Zhang Yixuan, Wang Heming, Wang DeLiang
Department of Computer Science and Engineering, Ohio State University, Columbus, OH 43210 USA.
Department of Computer Science and Engineering and the Center for Cognitive and Brain Sciences, Ohio State University, Columbus, OH 43210 USA.
IEEE/ACM Trans Audio Speech Lang Process. 2023;31:3760-3770. doi: 10.1109/TASLP.2023.3313427. Epub 2023 Sep 13.
As a fundamental problem in speech processing, pitch tracking has been studied for decades. While strong performance has been achieved on clean speech, pitch tracking in noisy speech is still challenging. Severe non-stationary noises not only corrupt the harmonic structure in voiced intervals but also make it difficult to determine the existence of voiced speech. Given the importance of voicing detection for pitch tracking, this study proposes a neural cascade architecture that jointly performs pitch estimation and voicing detection. The cascade architecture optimizes a speech enhancement module and a pitch tracking module, and is trained in a speaker-independent and noise-independent way. It is observed that incorporating the enhancement module improves both pitch estimation and voicing detection accuracy, especially in low signal-to-noise ratio (SNR) conditions. In addition, compared with frameworks that combine corresponding single-task models, the proposed multi-task framework achieves better performance and is more efficient. Experimental results show that the proposed method is robust to different noise conditions and substantially outperforms other competitive pitch tracking methods.

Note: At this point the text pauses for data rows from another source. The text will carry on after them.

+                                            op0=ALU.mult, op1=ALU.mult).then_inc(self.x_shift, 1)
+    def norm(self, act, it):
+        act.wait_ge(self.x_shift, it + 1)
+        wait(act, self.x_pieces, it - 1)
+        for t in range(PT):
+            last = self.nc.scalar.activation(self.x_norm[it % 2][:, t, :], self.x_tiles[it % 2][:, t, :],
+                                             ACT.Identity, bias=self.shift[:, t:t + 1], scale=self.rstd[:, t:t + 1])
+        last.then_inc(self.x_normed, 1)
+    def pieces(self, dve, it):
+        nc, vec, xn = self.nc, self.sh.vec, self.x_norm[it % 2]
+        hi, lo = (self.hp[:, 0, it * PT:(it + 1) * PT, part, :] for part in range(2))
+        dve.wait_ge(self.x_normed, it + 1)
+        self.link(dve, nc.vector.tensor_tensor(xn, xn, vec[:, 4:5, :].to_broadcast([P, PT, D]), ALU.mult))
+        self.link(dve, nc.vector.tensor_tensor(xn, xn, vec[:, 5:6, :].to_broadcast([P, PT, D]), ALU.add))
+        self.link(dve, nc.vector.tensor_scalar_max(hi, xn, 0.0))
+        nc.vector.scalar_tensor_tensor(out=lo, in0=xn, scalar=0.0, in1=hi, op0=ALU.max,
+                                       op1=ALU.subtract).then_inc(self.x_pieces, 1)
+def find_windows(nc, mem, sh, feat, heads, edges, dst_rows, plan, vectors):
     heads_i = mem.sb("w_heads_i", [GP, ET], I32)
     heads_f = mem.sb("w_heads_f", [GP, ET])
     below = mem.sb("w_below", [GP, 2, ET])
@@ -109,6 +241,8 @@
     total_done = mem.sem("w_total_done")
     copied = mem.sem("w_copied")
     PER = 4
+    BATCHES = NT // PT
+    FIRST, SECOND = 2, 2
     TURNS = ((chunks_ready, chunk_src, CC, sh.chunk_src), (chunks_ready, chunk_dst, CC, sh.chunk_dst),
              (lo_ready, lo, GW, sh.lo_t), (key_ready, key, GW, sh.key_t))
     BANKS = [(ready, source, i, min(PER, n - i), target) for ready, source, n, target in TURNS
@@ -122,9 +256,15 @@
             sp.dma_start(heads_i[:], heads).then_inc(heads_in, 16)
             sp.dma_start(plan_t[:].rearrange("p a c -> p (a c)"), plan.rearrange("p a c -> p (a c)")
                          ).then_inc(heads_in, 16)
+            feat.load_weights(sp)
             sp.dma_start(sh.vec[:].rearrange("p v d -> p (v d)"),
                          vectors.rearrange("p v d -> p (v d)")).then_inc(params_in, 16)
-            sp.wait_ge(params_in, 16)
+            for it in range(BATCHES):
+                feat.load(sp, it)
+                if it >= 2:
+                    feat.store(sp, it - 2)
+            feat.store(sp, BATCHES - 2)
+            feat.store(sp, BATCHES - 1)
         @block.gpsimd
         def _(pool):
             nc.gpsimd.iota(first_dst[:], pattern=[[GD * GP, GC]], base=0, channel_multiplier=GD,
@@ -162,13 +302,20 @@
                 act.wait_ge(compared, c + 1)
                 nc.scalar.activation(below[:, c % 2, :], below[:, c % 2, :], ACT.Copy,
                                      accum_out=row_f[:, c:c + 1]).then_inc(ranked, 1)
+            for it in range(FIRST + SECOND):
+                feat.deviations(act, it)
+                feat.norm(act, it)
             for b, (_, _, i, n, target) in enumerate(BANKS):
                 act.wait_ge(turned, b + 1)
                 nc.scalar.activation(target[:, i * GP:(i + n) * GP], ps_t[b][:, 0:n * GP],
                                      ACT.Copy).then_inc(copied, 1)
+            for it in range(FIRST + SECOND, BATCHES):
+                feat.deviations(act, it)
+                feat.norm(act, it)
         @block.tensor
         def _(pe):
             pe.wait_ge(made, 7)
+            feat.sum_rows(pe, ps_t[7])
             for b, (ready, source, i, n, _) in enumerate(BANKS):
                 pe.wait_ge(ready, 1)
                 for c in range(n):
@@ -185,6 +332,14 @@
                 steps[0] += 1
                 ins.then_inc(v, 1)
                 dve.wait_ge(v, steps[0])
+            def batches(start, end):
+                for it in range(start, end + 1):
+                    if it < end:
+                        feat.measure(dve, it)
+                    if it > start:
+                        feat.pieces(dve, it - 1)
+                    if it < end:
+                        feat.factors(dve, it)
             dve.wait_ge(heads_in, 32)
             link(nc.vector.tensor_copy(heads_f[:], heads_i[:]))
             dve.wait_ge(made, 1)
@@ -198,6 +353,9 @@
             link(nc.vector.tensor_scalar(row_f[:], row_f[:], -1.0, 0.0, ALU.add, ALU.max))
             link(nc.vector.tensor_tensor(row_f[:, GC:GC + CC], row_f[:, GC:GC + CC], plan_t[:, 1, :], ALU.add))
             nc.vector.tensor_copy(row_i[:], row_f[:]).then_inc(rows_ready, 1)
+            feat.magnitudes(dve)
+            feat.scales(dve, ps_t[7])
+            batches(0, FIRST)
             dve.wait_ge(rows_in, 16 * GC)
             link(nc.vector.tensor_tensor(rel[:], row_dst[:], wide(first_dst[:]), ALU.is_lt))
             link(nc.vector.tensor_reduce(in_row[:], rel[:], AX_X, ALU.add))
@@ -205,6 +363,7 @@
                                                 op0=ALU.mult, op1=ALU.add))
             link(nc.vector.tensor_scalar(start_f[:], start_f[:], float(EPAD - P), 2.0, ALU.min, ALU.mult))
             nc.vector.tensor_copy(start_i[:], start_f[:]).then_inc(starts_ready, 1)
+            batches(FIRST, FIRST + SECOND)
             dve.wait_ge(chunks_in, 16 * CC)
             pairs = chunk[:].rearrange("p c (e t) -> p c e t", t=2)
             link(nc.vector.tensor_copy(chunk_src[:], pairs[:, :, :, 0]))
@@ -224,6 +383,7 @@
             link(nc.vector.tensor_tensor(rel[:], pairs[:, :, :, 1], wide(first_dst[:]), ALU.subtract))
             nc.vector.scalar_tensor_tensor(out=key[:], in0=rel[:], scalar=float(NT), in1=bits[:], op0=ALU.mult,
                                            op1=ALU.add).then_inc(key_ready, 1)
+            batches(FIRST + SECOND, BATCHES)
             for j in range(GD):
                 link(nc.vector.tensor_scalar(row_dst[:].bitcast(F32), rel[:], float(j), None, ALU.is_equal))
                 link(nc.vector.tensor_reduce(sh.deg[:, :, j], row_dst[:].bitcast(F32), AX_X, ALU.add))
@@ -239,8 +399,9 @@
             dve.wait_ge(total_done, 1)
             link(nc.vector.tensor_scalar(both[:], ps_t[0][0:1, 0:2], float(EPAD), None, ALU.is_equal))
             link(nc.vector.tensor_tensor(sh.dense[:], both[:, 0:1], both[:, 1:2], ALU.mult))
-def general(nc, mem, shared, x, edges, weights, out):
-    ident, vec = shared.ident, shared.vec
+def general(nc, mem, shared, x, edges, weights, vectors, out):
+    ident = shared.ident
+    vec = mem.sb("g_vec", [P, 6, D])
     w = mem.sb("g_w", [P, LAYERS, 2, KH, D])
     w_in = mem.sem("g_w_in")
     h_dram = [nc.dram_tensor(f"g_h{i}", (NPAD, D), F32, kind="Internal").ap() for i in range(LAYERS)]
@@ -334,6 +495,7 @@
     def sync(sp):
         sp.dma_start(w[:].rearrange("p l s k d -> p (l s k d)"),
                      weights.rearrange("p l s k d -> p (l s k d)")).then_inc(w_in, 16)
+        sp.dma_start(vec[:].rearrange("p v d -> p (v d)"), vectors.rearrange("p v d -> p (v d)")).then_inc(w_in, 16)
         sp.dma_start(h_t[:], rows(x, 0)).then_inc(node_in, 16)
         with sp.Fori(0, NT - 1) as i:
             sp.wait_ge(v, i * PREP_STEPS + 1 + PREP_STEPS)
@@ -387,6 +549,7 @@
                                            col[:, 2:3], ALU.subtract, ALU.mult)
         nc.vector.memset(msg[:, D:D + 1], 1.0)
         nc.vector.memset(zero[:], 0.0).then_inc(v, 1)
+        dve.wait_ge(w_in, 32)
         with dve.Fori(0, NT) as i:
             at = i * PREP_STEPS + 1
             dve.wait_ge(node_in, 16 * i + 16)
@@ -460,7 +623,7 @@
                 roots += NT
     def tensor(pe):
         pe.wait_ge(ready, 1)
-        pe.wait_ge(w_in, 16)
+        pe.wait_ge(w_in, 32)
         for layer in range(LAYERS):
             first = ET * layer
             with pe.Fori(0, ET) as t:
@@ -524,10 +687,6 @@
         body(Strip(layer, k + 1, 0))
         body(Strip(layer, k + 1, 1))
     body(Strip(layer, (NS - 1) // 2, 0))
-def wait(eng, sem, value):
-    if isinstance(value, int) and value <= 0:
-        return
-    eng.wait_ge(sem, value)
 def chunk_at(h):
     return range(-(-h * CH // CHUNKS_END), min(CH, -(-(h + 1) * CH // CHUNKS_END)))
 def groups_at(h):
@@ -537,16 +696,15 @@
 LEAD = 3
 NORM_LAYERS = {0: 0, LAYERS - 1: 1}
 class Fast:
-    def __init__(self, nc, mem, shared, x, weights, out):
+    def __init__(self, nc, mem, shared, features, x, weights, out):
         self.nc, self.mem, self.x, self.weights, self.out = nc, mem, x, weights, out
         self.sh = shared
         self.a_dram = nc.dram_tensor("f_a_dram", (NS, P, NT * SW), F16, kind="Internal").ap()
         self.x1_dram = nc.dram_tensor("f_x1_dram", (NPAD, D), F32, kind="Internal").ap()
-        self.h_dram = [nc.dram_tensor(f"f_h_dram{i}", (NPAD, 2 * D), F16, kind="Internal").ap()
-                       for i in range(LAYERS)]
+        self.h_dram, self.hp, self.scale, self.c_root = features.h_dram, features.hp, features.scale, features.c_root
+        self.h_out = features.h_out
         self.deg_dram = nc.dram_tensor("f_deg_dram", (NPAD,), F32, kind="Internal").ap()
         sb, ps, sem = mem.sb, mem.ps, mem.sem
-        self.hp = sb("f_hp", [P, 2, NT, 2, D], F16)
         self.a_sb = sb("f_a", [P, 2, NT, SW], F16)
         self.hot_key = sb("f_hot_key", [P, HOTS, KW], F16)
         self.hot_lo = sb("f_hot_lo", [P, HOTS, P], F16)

作为语音处理中的一个基本问题,基音跟踪已经研究了几十年。虽然在纯净语音上已经取得了强大的性能,但噪声语音中的基音跟踪仍然具有挑战性。严重的非平稳噪声不仅会破坏浊音区间的谐波结构,还会使确定浊音语音的存在变得困难。鉴于浊音检测对基音跟踪的重要性,本研究提出了一种联合执行基音估计和浊音检测的神经级联架构。该级联架构优化了一个语音增强模块和一个基音跟踪模块,并以独立于说话者和噪声的方式进行训练。据观察,纳入增强模块可提高基音估计和浊音检测的准确性,尤其是在低信噪比(SNR)条件下。此外,与结合相应单任务模型的框架相比,所提出的多任务框架具有更好的性能且更高效。实验结果表明,所提出的方法对不同噪声条件具有鲁棒性,并且显著优于其他有竞争力的基音跟踪方法。